Figure 2 illustrates an important principle in BGP, that there is no single authoritative view of the Internet’s inter-domain routing table – all views are in fact relative to the perspective of each BGP speaker. It also illustrates that at times the cause of changes in routing is not necessarily a change at the point of origination of the route which would be visible to all BGP speakers across the entire Internet, but it may well be a change in transit arrangements within the interior of the network that may expose, or hide, collections of routes.
The issue of the collective management of the routing system can be seen as an example of the condition of the “tragedy of the commons“, where the self-interest of one actor in attempting to minimise its transit service costs becomes an incremental cost in the total routing load that is borne by other actors. To quote the Wikipedia article on this topic “In absence of enlightened self-interest, some form of authority or federation is needed to solve the collective action problem.” This appears to be the case in the behaviour of the routing system, where there is an extensive reliance on enlightened self-interest to be conservative in one’s own announcements.
And finally, in this overview of the BGP system Figure 3 looks at the year 2022 in terms of the number of BGP routing entries, using a 6-hour sample set for the year. The picture for the year is in many ways unremarkable. The average number of routing entries in the IPv4 network rose from some 880,000 at the start of the year to 915,000, a rise of some 35,000 entries. Across the peers of the Route Views and RIS peers the variance in the size of the routing table is some 50,000 entries, and this level of variable has been generally steady through the year.
The next collection of plots (Figures 4 through 13) contains some of the vital characteristics for IPv4 in BGP since the start of 2016 to the end of 2022.
Figure 4 shows the total number of routes in the routing table over this period. This is a classic “up and to the right” Internet trajectory, but it should be noted that growth trends in the Internet over 2022 are much lower than previous years. It seems that the growth if the Internet, in terms of the size of the IPv4 routing table is slowing down. We’ll return to this data when we look at projections for the size of the BGP FIB table later in this article.
The seven-year period since the start of 2016 has seen the span of addresses advertised in the routing system slowing down until the start of 2021 (Figure 5). In 2021 we saw a number of large address blocks being advertised in the routing system by agencies associated with the US Department of Defence. Across 2022 the total span of advertised IPv4 addresses declined.

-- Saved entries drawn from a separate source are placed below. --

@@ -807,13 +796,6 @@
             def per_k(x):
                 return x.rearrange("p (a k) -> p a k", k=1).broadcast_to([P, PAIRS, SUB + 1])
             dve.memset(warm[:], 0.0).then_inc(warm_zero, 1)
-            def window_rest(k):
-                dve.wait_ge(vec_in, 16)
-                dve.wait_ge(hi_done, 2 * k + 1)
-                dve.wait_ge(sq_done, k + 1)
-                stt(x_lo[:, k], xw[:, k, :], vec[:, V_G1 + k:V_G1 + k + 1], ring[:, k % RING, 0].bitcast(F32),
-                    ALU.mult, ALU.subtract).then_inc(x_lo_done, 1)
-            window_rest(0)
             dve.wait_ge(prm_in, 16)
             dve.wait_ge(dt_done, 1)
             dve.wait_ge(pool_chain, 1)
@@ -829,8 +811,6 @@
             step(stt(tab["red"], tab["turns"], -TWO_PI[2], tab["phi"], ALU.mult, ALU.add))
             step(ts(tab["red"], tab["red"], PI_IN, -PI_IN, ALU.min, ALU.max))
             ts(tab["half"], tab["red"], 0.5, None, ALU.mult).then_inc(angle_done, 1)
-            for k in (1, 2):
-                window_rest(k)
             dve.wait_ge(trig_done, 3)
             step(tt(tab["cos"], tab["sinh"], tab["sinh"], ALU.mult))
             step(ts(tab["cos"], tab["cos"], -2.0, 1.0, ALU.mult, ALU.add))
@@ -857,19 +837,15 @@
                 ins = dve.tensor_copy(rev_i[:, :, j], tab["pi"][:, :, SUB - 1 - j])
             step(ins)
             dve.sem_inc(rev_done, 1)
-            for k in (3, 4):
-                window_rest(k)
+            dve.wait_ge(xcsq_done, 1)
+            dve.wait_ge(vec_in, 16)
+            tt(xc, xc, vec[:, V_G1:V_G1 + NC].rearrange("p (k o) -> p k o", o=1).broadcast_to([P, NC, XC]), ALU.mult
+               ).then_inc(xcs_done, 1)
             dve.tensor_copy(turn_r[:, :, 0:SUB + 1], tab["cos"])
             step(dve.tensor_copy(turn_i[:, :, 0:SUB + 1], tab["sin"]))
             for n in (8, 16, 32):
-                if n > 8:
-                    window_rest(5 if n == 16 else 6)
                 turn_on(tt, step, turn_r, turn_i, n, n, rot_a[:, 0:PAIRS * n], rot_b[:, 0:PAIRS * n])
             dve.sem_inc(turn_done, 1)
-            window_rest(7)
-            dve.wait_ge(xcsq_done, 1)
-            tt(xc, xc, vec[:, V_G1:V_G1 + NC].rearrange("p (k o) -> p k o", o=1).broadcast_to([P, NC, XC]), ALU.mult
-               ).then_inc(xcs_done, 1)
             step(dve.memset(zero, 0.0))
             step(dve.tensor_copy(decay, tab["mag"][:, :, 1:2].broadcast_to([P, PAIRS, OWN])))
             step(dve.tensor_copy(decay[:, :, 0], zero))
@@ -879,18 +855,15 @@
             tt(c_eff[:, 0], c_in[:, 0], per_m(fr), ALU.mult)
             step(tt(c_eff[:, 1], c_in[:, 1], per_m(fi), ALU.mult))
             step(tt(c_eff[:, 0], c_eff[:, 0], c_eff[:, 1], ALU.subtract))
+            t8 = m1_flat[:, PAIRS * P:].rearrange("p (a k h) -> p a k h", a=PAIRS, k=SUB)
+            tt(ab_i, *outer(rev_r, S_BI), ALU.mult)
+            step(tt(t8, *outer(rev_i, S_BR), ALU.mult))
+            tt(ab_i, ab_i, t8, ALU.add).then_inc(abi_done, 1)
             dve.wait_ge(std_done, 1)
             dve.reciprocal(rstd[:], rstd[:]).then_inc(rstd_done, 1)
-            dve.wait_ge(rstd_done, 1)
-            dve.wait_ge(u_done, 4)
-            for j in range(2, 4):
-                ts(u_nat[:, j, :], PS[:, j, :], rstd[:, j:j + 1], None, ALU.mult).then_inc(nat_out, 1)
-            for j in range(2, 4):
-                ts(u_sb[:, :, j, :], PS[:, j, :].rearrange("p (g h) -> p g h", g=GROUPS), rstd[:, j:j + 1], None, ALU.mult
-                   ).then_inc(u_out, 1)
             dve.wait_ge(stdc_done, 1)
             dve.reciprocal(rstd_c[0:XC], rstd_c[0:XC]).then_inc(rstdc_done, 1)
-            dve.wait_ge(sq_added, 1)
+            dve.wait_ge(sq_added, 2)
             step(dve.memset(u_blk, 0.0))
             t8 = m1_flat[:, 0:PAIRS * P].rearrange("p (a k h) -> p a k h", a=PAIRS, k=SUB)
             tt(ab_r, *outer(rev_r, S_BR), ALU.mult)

In terms of more specific advertisements and covering aggregate advertisements, both counts increased across 2022 (Figure 6), but as shown when looking at the ratio of the two counts, the count of more specifics grew more slowly than the count of covering aggregates, as the ratio declined over 2022 (Figure 7). As the number of routing entries increased, while the total advertised address span decreased the average address span of an IPv4 route continued to decrease across 2022, and the average prefix size is now slightly smaller than a /20. (Figure 8). Prefixes sizes of /24, /23 and /22 now account for 80% of the entire IPv4 routing table (Figure 9)
The topology of the network has remained relatively consistent, with the growth of the Internet being seen as increasing density of interconnectivity, rather than through extending transit paths. This trend was not evident in 2022, and the average AS Path length was constant through the year (Figure 10).
The clearest evidence of the slowing of the growth in the IPv4 internet can be seen in the AS count. The growth of the AS count started to decline in late 2020 and continued to decline in 2021 and 2022. This is a likely signal of network saturation in many markets (Figure 11). The number of transit networks was held constant across 2022, which appears to be a related signal of market saturation (Figure 12).
The year-by-year summary of the IPv4 BGP network over the 2019-2022 period is shown in Table 1.
|Address Span (/8s)||169.8||171.4||183.3||182.8||0%||1%||7%||-0%|
Table 1 – IPv4 BGP Table Growth Profile
In terms of advertised prefixes, the size of the routing table continues to grow, but the 4% recorded through 2022 is lower than the numbers seen for the previous three years, and this declining growth is seen on the other metrics of the IPv4 routing space. This observation supports a sub-linear growth model of the routing table size, with a growth rate of on average of 93 prefixes per day for the year. The number of routed Stub AS numbers (new edge networks) grew by 2% in 2022, which is one third of the growth rate of 2 – 3 years earlier.
The IPv6 BGP Table Data
A similar exercise has been undertaken for IPv6 routing data. As with the IPv4 network, there is diversity in the number of IPv6 routes seen at various vantage points, as shown when looking at the prefix counts advertised by all the peers of Route Views (Figure 14).
There are a number of distinct phases in the growth trends that are visible in this history of the IPv6 routing table. The period between 2004 and mid 2018 could be modelled by an exponential growth function with a doubling interval of three years. The period from mid-2019 to mid-2021 saw an increase in the growth function, where the doubling interval fell to slightly under two years. However, from mid-2021 the growth pattern has changed again and is now best modelled by a linear growth model with a growth rate of some 25,000 additional route entries per year, or an average of 68 new routing entries per day. This is still lower than the IPv4 routing table growth of some 35,000 IPv4 routes per year.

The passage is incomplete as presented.